Bugün genel başkanlığa adı geçen arkadaşların çoğu ile uzun yıllar yan yana, dirsek dirseğe çalıştık. Paylaştığımız acı, tatlı bir yığın hatıramız var. Hatta bazıları ile çok yakın dostluğum var. Daha işin başında, bu insanları “düşük profilli” diye niteleyen densizliğe, basiretsizliğe ne diyeceğiz? Bu arkadaşlarımızı, bir yığın karikatürün ve seviyesiz mizahın konusu haline getirmeye kimin ne hakkı var. Bu iz'andan yoksun yakıştırmayı yapanlar hâlâ köşe başlarında oturup, itibarlı adam muamelesi görecekler mi? Sevdiklerimizi takdir etmenin yolu, başkalarını tahkir etmekten mi geçiyor?

AK Parti kurulurken biz, arkadaşlarımızın hukukunu kendi hukukumuz, itibarını kendi itibarımız kabul ettik ve uzun yıllar bu anlayışla birbirimize sahip çıktık. İtibar cellatlığı yapılmasına devam edilirse, daha da mühimi buna müsaade ve müsamaha edilirse AK Parti'nin de küme düşen partilerin arasına karışması mukadder olur.

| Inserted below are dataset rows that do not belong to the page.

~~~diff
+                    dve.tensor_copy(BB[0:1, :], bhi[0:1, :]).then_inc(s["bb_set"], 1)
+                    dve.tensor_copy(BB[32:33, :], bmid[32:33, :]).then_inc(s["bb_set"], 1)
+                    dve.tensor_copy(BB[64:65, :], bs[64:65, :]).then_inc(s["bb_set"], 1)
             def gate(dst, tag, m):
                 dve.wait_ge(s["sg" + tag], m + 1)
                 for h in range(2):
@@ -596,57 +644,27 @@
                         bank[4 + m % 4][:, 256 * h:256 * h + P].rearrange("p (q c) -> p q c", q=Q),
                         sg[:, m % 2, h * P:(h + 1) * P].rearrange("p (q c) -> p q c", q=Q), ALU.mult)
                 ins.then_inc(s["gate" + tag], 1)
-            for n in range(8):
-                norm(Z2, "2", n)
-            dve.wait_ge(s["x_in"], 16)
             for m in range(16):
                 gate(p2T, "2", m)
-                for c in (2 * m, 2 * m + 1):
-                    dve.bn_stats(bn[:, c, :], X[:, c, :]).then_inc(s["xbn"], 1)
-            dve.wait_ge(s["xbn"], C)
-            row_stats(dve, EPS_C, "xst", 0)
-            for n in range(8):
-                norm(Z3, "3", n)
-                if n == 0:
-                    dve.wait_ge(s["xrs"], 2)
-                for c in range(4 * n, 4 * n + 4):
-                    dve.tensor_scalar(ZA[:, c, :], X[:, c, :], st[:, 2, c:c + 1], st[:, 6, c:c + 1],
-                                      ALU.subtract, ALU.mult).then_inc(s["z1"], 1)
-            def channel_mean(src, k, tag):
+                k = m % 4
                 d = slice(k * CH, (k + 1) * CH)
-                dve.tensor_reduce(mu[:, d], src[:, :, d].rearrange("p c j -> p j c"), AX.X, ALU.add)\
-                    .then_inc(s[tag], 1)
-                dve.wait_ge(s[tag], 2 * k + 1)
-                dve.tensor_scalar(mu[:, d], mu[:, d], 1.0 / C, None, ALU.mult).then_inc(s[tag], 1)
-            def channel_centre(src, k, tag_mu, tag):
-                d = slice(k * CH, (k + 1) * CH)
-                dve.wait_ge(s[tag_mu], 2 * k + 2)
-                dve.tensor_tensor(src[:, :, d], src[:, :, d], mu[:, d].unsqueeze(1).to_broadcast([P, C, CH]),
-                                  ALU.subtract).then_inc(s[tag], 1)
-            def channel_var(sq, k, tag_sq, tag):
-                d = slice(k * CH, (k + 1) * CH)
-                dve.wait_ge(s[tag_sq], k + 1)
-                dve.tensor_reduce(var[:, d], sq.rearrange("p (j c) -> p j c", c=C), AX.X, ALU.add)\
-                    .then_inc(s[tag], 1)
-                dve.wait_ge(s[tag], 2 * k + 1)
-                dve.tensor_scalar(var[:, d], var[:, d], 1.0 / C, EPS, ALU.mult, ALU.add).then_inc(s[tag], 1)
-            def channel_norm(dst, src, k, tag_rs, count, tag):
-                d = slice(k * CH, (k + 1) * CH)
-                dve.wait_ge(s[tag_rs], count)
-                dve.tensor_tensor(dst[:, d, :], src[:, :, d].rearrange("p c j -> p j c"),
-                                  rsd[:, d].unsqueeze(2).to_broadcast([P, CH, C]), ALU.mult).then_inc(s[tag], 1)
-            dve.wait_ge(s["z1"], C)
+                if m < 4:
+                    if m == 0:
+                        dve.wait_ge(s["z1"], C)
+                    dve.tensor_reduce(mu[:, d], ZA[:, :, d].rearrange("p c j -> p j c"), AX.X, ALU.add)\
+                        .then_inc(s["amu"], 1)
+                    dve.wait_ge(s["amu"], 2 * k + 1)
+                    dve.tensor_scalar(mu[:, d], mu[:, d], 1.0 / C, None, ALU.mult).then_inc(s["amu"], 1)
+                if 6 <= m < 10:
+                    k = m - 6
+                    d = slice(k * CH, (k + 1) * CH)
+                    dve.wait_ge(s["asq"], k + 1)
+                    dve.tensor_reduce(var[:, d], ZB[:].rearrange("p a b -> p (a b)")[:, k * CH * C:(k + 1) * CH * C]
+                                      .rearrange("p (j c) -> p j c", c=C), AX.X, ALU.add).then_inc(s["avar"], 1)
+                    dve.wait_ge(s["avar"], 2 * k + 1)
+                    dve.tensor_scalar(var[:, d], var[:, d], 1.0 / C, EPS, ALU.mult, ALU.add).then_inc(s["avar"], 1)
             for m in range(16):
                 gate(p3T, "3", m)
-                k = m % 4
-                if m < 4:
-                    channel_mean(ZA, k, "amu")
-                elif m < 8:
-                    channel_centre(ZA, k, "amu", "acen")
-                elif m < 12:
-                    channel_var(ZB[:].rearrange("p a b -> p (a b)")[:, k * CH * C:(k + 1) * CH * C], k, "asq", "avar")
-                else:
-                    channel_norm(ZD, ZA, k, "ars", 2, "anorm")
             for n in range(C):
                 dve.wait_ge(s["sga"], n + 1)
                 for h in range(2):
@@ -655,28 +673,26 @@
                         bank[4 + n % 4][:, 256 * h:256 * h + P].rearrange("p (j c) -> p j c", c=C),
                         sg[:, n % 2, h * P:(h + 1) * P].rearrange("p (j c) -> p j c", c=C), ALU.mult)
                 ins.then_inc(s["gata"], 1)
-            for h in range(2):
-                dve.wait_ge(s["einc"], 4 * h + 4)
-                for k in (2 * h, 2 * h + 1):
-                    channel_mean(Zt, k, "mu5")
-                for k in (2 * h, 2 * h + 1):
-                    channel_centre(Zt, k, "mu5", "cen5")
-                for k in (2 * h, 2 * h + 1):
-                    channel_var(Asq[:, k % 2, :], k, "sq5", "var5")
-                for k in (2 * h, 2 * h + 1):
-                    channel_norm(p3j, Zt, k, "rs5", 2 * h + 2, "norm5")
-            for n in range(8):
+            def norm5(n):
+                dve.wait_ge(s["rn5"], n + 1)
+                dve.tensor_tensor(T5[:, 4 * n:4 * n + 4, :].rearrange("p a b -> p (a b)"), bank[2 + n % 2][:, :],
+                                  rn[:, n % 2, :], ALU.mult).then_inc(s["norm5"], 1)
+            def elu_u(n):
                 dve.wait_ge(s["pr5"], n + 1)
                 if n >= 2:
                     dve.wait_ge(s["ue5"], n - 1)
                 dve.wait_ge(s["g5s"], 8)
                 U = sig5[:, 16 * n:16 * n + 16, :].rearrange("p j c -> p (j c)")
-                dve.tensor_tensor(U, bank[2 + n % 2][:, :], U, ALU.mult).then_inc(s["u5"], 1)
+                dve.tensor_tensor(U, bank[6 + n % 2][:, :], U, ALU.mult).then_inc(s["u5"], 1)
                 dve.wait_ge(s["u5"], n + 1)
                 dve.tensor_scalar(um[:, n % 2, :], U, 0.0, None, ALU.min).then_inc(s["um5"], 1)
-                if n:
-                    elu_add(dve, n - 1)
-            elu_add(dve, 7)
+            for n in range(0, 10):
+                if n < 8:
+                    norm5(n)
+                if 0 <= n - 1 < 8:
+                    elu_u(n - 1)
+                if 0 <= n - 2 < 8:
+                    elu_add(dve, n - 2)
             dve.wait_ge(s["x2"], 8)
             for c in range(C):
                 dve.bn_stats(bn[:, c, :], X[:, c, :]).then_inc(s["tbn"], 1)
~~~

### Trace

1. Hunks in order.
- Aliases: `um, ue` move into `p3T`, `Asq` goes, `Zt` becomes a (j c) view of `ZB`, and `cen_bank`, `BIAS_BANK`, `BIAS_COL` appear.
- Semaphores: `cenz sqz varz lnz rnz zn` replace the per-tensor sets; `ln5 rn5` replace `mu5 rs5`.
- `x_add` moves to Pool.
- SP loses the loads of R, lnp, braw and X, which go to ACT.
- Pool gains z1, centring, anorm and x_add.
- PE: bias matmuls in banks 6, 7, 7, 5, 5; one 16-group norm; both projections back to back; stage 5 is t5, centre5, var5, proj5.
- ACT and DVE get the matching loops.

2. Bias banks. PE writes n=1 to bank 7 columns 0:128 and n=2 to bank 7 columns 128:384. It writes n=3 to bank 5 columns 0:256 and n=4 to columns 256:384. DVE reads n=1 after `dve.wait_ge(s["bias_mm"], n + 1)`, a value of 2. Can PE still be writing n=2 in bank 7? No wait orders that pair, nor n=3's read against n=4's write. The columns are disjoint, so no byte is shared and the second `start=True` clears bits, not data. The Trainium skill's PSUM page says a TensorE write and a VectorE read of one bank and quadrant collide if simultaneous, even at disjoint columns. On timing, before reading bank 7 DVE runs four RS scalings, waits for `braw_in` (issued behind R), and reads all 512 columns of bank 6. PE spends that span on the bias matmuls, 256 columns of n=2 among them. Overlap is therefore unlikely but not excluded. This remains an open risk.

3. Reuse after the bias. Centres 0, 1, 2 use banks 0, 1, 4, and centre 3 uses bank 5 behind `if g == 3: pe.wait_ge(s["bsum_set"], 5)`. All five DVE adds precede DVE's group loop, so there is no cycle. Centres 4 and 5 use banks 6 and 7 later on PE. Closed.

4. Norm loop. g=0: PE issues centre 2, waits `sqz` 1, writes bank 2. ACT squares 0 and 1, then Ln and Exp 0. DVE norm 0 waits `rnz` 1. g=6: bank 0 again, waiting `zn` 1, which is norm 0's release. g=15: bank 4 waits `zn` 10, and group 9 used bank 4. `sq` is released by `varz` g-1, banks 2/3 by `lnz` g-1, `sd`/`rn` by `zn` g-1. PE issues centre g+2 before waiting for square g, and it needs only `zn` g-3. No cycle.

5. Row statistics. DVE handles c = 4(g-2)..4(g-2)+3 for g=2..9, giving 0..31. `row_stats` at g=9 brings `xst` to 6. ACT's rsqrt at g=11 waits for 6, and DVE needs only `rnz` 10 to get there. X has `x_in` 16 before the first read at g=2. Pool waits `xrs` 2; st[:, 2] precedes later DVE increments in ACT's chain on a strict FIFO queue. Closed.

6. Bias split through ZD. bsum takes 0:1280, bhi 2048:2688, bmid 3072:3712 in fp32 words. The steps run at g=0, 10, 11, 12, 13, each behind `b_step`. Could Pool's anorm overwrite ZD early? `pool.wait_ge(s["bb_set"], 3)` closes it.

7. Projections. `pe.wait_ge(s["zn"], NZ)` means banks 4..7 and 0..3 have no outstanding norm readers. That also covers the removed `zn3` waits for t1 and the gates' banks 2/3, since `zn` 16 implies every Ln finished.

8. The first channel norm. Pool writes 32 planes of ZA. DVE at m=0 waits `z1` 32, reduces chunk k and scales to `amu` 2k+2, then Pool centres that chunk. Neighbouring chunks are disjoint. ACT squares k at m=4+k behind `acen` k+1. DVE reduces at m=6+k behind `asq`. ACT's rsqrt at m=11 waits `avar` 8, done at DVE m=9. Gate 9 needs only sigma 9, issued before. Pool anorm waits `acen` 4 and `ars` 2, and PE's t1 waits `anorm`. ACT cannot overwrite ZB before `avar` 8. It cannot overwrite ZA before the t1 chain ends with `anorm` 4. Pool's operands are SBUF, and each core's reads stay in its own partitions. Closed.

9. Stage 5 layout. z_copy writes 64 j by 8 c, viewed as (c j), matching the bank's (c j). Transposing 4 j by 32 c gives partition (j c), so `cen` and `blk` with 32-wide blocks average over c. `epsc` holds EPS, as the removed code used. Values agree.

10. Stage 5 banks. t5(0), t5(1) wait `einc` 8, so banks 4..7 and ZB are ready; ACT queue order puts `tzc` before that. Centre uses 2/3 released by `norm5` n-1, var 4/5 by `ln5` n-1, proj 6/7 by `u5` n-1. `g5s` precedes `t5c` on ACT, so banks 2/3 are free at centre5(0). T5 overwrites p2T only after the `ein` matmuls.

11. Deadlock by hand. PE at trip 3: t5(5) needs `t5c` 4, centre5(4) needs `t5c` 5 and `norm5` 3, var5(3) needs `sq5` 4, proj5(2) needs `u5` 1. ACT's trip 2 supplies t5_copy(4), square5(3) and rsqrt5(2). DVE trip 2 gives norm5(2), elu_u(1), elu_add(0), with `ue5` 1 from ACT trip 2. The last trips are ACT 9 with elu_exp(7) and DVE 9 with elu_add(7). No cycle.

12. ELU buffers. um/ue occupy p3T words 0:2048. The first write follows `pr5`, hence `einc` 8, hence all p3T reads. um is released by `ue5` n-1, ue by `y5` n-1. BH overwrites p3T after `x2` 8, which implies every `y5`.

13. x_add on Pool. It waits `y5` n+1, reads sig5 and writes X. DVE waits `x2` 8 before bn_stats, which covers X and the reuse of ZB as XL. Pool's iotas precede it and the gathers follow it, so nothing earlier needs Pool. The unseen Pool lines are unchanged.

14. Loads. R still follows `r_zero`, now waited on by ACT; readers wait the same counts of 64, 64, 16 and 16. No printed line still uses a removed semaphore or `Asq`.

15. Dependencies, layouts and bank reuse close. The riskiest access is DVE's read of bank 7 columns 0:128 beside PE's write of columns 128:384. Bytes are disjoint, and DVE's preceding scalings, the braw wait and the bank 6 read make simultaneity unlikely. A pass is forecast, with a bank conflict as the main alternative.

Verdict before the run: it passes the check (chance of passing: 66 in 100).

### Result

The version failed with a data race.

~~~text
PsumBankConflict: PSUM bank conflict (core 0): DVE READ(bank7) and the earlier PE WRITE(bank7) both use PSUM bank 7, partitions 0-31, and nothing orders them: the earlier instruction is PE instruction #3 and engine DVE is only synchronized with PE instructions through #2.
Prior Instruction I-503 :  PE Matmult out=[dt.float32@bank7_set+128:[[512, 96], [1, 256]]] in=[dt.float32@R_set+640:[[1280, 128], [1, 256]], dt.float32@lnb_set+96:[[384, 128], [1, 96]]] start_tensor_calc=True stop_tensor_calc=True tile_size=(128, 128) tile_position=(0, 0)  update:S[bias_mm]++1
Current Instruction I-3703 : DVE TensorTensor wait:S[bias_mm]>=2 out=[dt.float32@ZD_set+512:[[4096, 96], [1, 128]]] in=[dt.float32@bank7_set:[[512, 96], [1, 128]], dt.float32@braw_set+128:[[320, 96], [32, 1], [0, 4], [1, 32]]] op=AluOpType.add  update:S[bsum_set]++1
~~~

Bugün, AK Parti'nin tek rakibi artık kendisidir. Bu olup bitenleri gördükçe, şimdi Volter'e daha çok hak veriyorum.
Hani diyor ya: “Tanrım, beni dostlarıma karşı koru; zira ben düşmanlarımla başa çıkabilirim.“

Hiç ama hiç bir hesabı olmayan, hasbî bir dostun uyarıları veya sitemleri olarak bunları, arkadaşlık hukuku adına tarihe not düşüyorum. Bilindiği gibi, sitem, sevgiden doğar. Ben CHP'yi çok eleştirdim ama sitem ettiğim görülmemiştir. Dikkat edin ‘kardeşlik hukuku adına‘ demiyorum, çünkü kardeşlik hukuku, son yıllarda sıkıntılı olmaya başladı.”